Four Tips for Going Green in the New Year

Paul Mah
Slide Show

Do IT People Really Care About Green IT?

Study finds that IT organizations still consider power consumption secondary to performance.

As we start a new year in 2012, I've put together a number of simple tips on how SMBs may go green by reducing their energy consumption. Do feel free to chip in with tips of your own in the comments section below.


Power off workstations and lights


Given that the typical office operates for just eight out of 24 hours, ensuring that all workstations and lights are powered off goes a long way towards reducing the amount of energy that is wasted. From my personal experience, part of the problem could be due to employees neglecting to power down due to laziness, or because they feel that it takes too long to boot up in the morning. And even though modern displays tend to go into energy savings mode after a predetermined amount of time, it makes good sense to ensure that they are switched off, too.


Turn the thermostat up (or down)


Estimates by the U.S. Department of Energy noted that consumers can save up to 15 percent on their home heating and cooling bills by simply adjusting their thermostats. Similar logic can be applied in the SMB office and SOHO by turning down the heat by 10 to 15 degrees Fahrenheit where it makes sense to, or tweaking the temperature in the server closet from freezing arctic temperatures to something closer to ambient.


Power down appliances after hours


Other than powering down workstations, it also pays to switch off printers and unneeded devices after office hours. One easy way to ensure this is to purchase mechanical timers costing between less than $10 like the one here that can be configured to switch off (and on) at predetermined times. Moreover, more advanced appliances such as NAS (network attached storage) appliances can usually be configured to low-power mode after hours or even switched off entirely.

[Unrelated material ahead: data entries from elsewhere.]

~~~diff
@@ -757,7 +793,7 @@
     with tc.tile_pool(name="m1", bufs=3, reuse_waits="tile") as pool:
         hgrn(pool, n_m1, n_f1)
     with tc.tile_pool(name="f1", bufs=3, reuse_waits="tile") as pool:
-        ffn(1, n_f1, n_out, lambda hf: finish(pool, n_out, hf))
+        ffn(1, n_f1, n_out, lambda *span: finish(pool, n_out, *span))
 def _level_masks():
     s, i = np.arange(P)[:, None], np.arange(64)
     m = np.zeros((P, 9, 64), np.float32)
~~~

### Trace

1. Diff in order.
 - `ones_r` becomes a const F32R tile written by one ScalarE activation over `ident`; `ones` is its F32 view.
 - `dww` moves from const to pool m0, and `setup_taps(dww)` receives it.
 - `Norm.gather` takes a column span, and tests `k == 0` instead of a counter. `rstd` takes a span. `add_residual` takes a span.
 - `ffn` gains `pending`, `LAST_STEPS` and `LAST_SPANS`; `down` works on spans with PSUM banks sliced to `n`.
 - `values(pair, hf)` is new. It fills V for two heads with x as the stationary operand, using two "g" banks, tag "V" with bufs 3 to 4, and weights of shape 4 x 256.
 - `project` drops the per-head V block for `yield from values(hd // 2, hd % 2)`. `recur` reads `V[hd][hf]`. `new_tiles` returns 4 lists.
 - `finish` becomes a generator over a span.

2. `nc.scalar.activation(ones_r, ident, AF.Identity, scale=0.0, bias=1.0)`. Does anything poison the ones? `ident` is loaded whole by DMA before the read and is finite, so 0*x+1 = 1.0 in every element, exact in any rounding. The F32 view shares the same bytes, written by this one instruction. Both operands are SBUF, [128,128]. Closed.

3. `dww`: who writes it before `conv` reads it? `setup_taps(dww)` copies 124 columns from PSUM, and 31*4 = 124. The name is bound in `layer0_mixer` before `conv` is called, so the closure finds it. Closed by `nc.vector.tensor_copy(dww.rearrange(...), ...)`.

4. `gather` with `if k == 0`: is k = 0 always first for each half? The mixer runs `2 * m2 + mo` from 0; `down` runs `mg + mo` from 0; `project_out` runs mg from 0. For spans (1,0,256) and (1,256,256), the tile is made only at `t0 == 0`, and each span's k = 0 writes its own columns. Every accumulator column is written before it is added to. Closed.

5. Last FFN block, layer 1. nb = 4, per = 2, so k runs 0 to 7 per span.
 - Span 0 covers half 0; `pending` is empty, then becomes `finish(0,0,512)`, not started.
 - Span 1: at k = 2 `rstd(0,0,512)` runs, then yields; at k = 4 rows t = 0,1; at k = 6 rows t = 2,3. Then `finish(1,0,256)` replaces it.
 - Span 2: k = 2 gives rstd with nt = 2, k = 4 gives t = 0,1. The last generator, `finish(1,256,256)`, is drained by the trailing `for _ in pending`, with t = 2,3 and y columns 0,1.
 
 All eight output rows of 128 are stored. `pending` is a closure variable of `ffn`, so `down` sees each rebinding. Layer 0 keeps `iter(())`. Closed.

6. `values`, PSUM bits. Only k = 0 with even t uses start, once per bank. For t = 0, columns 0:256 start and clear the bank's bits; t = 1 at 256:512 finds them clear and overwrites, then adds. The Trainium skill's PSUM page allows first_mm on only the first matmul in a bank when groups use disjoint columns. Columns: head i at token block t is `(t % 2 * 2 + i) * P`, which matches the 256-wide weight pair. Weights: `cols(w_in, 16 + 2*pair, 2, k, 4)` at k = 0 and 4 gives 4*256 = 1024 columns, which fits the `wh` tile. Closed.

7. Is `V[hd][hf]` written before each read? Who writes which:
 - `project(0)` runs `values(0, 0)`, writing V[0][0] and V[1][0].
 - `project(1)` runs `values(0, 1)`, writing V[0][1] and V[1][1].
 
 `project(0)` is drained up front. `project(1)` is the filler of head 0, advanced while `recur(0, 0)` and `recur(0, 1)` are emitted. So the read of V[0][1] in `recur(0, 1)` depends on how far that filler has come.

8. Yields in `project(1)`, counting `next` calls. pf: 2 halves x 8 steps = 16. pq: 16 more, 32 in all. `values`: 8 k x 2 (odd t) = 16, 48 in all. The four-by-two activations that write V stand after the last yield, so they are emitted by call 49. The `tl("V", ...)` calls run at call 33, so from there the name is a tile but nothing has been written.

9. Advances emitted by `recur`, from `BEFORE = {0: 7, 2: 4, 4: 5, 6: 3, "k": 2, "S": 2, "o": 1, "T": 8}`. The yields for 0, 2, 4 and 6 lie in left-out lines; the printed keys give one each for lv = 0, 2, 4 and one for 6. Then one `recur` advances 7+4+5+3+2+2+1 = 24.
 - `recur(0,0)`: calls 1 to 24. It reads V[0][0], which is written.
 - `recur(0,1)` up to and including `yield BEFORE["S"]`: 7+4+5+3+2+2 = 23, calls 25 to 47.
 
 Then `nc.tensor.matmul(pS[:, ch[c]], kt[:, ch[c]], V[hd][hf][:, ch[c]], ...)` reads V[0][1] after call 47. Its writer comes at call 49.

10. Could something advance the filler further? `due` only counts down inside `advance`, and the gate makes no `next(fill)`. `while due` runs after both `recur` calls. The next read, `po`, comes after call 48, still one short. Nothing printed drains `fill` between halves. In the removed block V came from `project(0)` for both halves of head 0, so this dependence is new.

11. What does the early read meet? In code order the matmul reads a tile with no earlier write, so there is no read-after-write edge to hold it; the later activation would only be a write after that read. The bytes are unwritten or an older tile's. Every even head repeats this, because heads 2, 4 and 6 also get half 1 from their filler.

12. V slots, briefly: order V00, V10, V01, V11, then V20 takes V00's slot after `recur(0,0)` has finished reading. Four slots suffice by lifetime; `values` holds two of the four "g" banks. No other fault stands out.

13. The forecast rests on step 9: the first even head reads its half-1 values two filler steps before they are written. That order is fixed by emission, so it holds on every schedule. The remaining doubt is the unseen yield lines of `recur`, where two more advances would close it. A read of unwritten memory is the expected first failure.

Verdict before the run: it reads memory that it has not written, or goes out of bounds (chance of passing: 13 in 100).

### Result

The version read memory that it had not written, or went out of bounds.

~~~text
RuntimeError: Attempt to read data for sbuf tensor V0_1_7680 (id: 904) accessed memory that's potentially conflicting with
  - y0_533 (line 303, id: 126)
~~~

Switch to laptops and LCDs


Given the trend towards mobile computing and considering how the needs of most SMBs can be met by laptops, transitioning to laptops can help bring about greater power savings in the long run. Rather than attempting to replace all desktops with laptops at the same time, SMBs may instead adopt a strategy of replacing obsolete or unserviceable desktops. In a similar vein, SMBs may also want to stop reusing their obsolete CRTs and switch to the much more energy-efficient LCD displays.